Records from a collection:
********
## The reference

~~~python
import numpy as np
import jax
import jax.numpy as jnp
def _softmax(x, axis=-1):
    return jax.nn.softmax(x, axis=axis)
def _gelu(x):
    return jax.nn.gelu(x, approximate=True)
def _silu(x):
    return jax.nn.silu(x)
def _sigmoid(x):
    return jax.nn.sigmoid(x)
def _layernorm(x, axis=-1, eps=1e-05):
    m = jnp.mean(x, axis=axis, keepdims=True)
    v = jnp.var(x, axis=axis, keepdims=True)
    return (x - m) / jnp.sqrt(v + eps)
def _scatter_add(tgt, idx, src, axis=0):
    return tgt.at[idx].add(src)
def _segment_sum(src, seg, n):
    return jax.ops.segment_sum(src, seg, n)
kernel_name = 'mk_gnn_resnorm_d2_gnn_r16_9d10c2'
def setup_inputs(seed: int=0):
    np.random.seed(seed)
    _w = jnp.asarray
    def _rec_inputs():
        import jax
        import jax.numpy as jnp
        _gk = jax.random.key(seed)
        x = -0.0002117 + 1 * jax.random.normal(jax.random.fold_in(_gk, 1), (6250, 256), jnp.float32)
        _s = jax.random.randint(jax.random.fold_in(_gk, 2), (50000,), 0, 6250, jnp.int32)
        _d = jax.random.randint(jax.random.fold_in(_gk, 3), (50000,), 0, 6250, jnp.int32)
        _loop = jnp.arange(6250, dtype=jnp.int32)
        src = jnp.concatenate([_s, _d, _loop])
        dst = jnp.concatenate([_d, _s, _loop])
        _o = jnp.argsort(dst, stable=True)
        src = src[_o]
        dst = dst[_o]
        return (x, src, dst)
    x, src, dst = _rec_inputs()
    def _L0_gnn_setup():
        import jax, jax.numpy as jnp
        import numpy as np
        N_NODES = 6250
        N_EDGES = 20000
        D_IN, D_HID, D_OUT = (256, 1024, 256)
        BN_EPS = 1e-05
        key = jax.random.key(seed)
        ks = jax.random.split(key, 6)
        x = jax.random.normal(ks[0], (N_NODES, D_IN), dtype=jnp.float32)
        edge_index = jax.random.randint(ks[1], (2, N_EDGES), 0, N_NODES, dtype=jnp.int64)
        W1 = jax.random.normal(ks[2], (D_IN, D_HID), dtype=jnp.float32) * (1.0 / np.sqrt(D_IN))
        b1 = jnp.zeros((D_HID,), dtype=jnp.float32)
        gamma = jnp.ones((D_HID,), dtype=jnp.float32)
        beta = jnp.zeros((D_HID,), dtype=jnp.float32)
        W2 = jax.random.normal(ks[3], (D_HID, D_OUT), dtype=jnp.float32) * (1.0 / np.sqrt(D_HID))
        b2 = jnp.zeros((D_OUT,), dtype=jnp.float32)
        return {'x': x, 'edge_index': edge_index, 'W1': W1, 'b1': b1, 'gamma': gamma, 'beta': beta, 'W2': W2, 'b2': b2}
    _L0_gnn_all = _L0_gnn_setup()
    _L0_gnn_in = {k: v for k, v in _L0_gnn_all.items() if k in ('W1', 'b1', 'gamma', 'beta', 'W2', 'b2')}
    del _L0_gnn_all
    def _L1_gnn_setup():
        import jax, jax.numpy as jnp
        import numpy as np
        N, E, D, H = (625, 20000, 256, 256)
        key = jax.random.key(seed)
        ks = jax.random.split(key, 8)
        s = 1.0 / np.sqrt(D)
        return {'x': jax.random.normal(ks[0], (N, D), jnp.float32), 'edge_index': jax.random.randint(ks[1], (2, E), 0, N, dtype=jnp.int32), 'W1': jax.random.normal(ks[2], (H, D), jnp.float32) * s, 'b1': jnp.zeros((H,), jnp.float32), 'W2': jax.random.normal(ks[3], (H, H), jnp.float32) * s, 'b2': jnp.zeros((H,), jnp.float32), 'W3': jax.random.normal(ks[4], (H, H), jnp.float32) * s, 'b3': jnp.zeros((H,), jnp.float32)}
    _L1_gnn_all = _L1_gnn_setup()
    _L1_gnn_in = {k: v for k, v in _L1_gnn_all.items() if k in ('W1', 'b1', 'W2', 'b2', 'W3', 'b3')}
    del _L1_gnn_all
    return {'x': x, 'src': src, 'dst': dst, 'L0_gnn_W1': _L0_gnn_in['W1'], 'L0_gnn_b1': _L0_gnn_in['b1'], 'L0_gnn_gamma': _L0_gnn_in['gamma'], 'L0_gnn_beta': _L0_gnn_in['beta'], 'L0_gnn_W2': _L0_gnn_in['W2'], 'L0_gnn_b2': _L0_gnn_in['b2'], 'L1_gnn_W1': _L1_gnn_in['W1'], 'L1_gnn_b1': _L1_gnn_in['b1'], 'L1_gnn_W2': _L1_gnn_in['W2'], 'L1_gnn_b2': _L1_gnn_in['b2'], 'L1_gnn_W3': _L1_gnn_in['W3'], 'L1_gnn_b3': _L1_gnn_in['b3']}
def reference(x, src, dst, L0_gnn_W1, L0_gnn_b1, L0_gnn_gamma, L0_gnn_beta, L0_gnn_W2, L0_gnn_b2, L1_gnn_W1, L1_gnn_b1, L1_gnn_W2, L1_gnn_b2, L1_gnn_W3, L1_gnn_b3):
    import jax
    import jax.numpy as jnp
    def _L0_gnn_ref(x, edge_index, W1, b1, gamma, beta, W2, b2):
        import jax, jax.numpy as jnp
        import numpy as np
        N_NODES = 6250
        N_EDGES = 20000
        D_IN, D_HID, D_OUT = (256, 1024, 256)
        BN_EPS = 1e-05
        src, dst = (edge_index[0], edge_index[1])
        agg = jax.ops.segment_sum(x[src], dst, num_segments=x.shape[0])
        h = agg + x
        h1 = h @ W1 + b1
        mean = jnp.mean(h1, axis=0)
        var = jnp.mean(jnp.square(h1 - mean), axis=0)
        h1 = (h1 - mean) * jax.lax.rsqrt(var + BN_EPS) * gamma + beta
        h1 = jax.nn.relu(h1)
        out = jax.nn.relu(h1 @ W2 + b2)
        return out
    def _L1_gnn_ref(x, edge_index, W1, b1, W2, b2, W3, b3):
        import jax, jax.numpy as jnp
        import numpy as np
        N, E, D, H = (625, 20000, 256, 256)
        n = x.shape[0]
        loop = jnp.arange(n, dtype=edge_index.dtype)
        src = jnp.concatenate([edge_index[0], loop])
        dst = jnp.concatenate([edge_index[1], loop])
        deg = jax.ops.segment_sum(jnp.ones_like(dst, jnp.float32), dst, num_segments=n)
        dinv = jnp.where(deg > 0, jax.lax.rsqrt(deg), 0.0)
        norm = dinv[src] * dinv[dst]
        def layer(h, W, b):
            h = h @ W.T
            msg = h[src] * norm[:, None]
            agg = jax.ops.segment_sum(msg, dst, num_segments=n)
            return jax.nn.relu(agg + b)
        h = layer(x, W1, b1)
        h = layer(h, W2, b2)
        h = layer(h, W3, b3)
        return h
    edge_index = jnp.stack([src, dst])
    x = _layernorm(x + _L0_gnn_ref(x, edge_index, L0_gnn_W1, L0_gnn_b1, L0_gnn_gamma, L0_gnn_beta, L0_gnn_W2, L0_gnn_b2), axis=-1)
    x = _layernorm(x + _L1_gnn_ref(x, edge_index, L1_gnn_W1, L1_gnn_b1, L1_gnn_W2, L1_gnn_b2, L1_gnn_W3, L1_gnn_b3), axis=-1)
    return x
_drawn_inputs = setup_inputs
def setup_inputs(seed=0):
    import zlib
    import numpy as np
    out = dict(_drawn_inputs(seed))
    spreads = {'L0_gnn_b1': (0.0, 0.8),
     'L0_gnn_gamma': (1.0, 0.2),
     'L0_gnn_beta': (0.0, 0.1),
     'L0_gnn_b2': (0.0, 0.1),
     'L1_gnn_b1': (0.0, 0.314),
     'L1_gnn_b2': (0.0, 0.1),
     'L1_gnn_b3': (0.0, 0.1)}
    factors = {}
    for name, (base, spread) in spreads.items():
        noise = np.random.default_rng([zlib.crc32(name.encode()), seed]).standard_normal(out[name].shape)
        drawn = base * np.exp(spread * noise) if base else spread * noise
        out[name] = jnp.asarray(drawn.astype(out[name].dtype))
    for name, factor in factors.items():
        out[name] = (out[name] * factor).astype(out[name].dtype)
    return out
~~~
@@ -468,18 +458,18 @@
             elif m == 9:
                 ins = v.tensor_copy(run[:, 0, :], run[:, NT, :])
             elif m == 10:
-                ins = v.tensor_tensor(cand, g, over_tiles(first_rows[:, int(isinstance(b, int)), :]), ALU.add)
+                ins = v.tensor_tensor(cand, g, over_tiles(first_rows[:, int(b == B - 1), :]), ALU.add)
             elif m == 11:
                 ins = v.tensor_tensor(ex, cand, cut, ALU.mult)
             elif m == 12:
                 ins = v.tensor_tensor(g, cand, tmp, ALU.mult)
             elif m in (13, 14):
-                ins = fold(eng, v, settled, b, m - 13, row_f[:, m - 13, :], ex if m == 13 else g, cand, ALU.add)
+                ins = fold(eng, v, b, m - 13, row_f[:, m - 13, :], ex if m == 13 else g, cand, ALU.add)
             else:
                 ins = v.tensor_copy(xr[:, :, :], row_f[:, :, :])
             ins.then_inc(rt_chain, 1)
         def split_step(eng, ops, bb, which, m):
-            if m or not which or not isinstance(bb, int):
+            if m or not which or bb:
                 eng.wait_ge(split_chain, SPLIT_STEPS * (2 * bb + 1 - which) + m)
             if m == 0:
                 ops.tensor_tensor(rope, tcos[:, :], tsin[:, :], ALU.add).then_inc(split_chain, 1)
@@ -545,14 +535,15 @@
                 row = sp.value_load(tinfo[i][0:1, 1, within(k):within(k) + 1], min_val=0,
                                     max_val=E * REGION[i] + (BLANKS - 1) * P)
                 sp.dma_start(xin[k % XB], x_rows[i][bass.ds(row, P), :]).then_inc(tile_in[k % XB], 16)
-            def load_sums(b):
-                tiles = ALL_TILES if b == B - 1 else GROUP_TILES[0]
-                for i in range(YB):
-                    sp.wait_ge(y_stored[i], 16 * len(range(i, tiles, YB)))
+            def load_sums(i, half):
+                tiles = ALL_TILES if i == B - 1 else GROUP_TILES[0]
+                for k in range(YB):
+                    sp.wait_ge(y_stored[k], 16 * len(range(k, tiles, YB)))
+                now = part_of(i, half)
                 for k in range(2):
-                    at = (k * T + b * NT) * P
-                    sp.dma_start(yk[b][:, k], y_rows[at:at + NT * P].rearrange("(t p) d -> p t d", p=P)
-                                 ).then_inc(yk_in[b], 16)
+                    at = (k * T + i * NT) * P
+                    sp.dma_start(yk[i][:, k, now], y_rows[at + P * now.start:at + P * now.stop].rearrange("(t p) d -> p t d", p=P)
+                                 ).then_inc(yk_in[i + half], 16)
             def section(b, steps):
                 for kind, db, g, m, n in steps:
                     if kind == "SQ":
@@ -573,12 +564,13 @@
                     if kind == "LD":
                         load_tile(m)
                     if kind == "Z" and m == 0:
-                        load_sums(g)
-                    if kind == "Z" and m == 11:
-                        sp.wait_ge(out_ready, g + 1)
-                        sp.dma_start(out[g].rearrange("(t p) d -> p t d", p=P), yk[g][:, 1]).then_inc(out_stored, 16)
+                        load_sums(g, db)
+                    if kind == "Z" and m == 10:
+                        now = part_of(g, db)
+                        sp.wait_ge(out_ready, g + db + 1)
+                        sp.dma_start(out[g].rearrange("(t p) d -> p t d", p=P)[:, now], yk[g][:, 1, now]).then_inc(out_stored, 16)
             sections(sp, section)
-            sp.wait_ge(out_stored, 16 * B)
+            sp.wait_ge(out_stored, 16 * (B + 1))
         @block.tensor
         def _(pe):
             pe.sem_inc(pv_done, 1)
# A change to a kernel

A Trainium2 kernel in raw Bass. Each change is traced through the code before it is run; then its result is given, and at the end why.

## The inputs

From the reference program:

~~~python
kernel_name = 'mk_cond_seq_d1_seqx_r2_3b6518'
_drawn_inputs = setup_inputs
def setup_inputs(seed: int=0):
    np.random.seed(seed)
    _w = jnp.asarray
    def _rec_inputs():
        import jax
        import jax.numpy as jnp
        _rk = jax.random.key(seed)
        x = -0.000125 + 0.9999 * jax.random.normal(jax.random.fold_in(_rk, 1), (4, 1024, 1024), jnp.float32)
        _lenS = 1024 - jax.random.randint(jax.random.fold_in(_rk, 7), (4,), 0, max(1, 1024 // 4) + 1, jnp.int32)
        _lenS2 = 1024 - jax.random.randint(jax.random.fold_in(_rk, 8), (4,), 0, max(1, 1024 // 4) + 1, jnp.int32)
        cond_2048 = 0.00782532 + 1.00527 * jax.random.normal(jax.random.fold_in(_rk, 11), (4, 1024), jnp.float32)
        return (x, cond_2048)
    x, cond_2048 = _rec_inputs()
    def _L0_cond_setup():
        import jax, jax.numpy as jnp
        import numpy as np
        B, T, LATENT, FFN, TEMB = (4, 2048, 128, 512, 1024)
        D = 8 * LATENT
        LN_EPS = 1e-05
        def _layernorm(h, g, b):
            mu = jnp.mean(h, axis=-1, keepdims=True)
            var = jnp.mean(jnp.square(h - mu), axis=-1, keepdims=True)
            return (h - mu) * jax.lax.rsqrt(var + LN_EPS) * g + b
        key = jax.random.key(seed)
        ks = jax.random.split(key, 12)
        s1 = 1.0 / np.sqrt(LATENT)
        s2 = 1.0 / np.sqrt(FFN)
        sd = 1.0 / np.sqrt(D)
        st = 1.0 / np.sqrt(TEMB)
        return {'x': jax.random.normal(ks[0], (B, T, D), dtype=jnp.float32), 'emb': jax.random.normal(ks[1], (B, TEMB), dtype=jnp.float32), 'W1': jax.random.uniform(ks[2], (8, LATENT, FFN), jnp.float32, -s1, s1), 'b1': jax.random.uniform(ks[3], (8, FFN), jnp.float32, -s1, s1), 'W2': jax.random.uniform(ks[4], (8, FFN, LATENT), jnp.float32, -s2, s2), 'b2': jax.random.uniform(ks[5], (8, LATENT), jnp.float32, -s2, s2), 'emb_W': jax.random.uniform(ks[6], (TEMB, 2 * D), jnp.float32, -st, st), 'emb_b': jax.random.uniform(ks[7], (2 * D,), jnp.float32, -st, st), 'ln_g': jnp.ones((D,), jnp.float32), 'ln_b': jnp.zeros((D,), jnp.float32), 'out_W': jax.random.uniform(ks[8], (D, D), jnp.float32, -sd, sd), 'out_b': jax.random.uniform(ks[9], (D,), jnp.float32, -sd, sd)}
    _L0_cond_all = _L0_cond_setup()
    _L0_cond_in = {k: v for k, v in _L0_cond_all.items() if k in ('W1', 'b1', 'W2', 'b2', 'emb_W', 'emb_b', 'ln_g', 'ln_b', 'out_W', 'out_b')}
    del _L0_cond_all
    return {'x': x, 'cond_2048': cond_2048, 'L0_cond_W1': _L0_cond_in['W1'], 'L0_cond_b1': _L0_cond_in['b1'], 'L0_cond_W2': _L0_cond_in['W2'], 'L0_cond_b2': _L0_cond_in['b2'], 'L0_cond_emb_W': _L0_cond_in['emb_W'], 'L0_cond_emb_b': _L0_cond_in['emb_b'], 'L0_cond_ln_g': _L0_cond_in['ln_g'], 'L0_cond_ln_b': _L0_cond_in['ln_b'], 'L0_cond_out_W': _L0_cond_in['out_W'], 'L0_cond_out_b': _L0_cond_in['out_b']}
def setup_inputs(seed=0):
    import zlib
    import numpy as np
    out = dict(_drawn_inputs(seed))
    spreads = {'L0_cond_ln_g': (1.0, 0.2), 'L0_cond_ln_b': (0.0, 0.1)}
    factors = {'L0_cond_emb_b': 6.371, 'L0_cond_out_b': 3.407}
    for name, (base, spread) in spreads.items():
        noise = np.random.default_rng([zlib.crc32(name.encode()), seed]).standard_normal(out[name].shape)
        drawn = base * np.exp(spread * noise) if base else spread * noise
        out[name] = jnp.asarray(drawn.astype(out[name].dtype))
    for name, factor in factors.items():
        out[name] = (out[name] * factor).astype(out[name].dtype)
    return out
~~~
********
■ Exercise details
Having output the line that contains "return (x - m) / jnp.sqrt(v + eps)", stop. Every line before it, back to the first line of the data, must be reproduced exactly.

■ Answer area
## The reference

~~~python
import numpy as np
import jax
import jax.numpy as jnp
def _softmax(x, axis=-1):
    return jax.nn.softmax(x, axis=axis)
def _gelu(x):
    return jax.nn.gelu(x, approximate=True)
def _silu(x):
    return jax.nn.silu(x)
def _sigmoid(x):
    return jax.nn.sigmoid(x)
def _layernorm(x, axis=-1, eps=1e-05):
    m = jnp.mean(x, axis=axis, keepdims=True)
    v = jnp.var(x, axis=axis, keepdims=True)
    return (x - m) / jnp.sqrt(v + eps)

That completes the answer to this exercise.